[DATA TO EXAMINE Boundary: Start]

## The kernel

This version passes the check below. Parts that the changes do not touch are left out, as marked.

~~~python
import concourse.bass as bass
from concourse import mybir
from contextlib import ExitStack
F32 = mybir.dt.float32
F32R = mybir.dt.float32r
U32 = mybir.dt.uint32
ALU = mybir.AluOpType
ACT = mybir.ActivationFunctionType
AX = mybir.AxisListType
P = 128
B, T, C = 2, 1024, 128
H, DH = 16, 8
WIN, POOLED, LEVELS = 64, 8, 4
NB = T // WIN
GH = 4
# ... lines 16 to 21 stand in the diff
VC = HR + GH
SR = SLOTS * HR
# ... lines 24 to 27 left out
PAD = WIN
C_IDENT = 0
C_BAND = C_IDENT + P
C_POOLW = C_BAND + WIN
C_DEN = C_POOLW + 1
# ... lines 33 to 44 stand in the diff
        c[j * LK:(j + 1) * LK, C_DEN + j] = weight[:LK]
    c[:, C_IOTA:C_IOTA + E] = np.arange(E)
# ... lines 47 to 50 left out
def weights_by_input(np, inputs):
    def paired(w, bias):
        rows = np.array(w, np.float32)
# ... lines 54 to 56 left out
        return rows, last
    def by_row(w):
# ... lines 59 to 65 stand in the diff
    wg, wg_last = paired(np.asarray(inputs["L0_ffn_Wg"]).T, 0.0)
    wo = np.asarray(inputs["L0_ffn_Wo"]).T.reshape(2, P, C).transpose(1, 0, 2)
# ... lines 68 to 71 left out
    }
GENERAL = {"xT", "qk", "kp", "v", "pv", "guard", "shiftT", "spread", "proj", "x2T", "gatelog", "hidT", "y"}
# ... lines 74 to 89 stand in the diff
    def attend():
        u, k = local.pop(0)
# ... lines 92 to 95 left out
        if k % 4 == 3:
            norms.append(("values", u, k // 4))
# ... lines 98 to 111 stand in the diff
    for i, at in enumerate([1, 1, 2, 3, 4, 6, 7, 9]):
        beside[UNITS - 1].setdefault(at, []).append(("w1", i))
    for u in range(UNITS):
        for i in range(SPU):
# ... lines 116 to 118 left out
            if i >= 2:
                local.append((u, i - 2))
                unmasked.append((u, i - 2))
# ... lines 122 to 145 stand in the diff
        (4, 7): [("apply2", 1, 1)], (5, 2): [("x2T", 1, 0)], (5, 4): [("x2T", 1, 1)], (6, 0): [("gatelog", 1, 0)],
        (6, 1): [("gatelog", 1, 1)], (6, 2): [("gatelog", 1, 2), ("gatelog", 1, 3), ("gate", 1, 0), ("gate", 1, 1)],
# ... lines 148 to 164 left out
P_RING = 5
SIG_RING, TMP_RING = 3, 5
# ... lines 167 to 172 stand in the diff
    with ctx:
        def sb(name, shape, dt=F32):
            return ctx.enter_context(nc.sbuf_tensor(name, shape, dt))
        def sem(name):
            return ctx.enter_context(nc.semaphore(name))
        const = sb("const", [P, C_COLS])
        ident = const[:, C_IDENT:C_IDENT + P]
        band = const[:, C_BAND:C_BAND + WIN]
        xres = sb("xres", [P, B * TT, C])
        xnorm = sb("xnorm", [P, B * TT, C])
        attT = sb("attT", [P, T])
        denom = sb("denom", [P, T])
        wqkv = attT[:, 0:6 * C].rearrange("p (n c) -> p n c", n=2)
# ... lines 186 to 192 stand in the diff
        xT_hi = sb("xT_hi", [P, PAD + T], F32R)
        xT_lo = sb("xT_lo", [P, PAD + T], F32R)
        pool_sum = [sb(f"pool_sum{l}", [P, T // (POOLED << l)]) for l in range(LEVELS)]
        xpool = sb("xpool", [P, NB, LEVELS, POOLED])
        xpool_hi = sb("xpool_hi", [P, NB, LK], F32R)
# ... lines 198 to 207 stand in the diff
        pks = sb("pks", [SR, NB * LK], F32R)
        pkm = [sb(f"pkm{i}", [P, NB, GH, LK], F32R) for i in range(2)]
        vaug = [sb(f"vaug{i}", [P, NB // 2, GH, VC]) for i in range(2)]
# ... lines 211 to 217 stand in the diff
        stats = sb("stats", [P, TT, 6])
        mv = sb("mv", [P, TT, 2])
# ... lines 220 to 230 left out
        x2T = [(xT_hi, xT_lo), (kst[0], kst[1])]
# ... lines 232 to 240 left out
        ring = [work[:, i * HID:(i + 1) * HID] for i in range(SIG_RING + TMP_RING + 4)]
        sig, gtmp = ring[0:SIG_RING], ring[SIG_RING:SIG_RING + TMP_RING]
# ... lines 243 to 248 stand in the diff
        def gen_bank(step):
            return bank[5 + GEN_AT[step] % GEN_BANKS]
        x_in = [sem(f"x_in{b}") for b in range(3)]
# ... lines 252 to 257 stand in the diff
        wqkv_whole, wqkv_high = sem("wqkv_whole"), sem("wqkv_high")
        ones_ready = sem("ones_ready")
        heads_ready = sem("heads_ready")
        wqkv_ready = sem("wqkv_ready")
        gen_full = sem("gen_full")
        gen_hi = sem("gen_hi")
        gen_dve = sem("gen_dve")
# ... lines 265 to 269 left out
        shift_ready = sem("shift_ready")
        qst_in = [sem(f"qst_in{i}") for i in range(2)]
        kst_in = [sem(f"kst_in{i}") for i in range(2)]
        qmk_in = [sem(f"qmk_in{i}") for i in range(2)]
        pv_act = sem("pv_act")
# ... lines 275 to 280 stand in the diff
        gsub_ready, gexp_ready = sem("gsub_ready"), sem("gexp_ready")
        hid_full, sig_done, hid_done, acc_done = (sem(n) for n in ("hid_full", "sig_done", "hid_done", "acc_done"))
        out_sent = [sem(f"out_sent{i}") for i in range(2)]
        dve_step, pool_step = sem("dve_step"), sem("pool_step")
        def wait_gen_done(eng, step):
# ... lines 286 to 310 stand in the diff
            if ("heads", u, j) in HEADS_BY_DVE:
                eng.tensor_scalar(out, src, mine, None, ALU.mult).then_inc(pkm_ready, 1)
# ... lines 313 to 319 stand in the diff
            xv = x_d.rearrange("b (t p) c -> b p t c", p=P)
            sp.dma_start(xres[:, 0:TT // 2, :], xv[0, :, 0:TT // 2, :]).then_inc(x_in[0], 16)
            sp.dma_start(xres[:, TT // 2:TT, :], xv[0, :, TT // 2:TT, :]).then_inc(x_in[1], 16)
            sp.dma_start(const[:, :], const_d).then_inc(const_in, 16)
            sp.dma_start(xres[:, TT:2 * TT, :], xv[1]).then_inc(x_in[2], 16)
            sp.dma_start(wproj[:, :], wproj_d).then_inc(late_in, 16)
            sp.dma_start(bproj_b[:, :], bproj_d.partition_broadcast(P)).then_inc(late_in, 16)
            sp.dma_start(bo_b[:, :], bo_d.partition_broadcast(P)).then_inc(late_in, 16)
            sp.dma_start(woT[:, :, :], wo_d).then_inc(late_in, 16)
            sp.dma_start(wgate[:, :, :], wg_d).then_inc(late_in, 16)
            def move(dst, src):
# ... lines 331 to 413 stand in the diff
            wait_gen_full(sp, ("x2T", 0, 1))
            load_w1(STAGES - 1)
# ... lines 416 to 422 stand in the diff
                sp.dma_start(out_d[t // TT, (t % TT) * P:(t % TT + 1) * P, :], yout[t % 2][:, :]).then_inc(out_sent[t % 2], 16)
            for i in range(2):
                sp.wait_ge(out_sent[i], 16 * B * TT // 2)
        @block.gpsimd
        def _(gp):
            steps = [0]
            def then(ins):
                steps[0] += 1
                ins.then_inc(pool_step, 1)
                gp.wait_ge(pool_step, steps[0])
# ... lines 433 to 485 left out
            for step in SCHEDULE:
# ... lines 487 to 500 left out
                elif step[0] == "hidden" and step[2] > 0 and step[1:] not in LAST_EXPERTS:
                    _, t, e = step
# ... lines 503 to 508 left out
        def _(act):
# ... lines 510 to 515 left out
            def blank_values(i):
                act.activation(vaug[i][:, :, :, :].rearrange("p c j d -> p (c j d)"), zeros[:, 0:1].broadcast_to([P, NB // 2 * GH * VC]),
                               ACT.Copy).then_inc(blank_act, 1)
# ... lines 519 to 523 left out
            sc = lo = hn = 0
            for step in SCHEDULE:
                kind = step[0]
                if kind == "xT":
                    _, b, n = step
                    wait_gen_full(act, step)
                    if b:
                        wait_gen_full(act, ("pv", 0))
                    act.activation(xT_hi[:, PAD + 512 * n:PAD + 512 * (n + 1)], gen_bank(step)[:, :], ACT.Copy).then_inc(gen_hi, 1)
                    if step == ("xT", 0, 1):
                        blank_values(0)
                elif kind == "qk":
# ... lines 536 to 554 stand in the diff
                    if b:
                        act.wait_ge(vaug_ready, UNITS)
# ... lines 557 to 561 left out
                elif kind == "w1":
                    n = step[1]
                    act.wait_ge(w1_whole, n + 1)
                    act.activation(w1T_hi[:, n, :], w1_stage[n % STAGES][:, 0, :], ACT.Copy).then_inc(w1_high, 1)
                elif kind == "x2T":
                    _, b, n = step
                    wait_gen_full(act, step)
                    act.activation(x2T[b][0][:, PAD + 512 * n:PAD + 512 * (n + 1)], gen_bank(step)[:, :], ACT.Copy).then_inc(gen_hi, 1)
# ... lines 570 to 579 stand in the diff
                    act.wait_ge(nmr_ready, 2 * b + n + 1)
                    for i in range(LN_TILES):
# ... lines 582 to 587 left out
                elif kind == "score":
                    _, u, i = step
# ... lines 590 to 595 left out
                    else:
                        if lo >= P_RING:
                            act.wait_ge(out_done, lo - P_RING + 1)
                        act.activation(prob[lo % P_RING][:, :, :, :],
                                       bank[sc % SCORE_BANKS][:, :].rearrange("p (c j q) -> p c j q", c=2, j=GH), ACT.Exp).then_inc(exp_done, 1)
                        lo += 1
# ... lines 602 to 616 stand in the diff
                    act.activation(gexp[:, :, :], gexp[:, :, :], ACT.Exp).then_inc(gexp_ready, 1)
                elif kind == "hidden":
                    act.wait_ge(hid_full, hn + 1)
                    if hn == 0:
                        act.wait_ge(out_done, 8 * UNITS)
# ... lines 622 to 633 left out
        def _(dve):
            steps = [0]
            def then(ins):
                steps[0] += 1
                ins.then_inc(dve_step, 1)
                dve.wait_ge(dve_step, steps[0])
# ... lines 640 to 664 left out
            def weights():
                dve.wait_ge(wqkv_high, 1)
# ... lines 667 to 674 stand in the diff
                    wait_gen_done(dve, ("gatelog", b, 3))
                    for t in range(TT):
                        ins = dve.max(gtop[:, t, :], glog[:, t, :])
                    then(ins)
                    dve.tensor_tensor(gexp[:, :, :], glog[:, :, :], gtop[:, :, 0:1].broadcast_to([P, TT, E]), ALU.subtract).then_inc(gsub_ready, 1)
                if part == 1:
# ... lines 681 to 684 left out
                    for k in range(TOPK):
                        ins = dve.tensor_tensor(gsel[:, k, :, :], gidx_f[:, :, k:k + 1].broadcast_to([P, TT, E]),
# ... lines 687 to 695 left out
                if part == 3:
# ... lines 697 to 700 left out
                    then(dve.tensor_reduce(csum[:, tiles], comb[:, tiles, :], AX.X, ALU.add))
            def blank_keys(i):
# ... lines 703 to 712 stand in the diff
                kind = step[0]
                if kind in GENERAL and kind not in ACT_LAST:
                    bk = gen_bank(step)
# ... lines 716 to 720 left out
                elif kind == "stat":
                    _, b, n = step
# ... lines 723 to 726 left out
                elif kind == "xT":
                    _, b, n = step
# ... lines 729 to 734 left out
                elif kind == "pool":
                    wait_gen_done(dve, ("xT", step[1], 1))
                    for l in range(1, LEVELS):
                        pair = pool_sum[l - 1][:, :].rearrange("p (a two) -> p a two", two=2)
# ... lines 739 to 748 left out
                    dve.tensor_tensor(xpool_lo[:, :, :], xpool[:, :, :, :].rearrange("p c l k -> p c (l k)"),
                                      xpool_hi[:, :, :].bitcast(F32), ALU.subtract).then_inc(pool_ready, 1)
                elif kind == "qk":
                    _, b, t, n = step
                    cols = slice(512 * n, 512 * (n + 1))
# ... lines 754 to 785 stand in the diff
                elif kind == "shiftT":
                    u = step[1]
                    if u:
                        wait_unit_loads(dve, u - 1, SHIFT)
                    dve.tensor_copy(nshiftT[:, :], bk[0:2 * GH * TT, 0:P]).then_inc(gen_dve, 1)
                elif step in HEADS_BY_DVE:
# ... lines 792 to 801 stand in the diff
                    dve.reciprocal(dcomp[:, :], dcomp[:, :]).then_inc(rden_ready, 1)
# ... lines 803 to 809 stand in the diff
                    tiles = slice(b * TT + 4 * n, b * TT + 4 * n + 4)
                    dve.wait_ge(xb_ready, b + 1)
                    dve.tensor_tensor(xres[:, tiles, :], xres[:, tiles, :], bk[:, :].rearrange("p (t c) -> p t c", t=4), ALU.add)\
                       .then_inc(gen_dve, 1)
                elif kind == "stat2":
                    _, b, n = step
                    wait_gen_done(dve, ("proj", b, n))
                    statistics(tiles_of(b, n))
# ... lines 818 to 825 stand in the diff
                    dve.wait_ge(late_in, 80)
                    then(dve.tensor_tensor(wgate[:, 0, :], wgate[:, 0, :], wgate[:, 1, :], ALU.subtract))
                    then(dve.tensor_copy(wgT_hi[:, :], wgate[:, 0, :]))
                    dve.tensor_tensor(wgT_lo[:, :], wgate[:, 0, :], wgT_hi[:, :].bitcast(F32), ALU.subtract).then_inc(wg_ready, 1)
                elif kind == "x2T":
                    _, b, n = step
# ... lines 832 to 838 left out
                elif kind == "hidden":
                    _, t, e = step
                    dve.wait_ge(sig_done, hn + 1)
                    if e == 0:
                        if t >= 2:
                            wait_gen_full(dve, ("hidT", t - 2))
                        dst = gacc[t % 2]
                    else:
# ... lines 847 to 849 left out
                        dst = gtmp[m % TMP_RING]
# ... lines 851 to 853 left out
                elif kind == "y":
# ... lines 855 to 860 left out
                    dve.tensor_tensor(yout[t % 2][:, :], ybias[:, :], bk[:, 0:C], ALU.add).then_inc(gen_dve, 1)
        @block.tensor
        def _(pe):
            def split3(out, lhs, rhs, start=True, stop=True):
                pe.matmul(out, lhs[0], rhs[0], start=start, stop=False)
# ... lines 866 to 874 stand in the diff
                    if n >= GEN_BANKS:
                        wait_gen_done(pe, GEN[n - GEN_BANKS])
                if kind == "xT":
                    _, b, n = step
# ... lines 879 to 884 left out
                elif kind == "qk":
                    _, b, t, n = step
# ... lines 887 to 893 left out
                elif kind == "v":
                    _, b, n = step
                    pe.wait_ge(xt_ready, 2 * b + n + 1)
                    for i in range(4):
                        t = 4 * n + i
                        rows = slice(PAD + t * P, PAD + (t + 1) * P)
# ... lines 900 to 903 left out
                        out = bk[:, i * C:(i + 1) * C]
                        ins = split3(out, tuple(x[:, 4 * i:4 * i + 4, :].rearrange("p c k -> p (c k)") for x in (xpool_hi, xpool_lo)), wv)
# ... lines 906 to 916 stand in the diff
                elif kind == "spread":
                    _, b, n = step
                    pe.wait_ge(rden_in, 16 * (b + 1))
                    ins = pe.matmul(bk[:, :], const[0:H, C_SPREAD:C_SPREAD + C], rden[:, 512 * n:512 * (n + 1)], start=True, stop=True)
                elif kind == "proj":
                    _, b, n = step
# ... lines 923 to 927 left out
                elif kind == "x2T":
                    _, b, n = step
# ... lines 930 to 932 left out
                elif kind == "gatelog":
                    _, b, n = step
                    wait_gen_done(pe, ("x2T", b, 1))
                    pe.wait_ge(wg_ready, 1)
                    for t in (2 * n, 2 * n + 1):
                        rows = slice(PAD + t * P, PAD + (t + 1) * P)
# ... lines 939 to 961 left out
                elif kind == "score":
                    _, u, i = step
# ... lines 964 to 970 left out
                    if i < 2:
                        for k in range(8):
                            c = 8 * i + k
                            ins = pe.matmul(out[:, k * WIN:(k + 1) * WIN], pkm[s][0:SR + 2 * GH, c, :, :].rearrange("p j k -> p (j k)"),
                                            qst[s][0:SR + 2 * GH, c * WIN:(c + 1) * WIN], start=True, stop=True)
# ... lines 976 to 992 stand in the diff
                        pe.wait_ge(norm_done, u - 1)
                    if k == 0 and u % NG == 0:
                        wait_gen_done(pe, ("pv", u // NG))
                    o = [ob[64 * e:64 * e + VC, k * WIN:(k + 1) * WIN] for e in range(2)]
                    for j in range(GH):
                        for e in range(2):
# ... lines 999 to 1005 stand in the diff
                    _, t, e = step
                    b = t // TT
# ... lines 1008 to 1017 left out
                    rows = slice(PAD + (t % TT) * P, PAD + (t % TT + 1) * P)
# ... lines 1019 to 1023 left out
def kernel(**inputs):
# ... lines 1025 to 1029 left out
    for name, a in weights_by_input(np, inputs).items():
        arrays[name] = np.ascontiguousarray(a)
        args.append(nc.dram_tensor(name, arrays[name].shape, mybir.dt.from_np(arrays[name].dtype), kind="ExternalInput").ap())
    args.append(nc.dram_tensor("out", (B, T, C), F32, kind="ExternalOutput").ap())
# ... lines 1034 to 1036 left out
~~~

[DATA TO EXAMINE Boundary: End]

■ **PROBLEM TO SOLVE**
Starting at the line above that holds "# ... lines 792 to 801 stand in the diff" and ending at the line that holds "statistics(tiles_of(b, n))", transcribe each line exactly and include no other lines.

■ **SOLUTION**
# ... lines 792 to 801 stand in the diff
                    dve.reciprocal(dcomp[:, :], dcomp[:, :]).then_inc(rden_ready, 1)
# ... lines 803 to 809 stand in the diff
                    tiles = slice(b * TT + 4 * n, b * TT + 4 * n + 4)
                    dve.wait_ge(xb_ready, b + 1)
                    dve.tensor_tensor(xres[:, tiles, :], xres[:, tiles, :], bk[:, :].rearrange("p (t c) -> p t c", t=4), ALU.add)\
                       .then_inc(gen_dve, 1)
                elif kind == "stat2":
                    _, b, n = step
                    wait_gen_done(dve, ("proj", b, n))
                    statistics(tiles_of(b, n))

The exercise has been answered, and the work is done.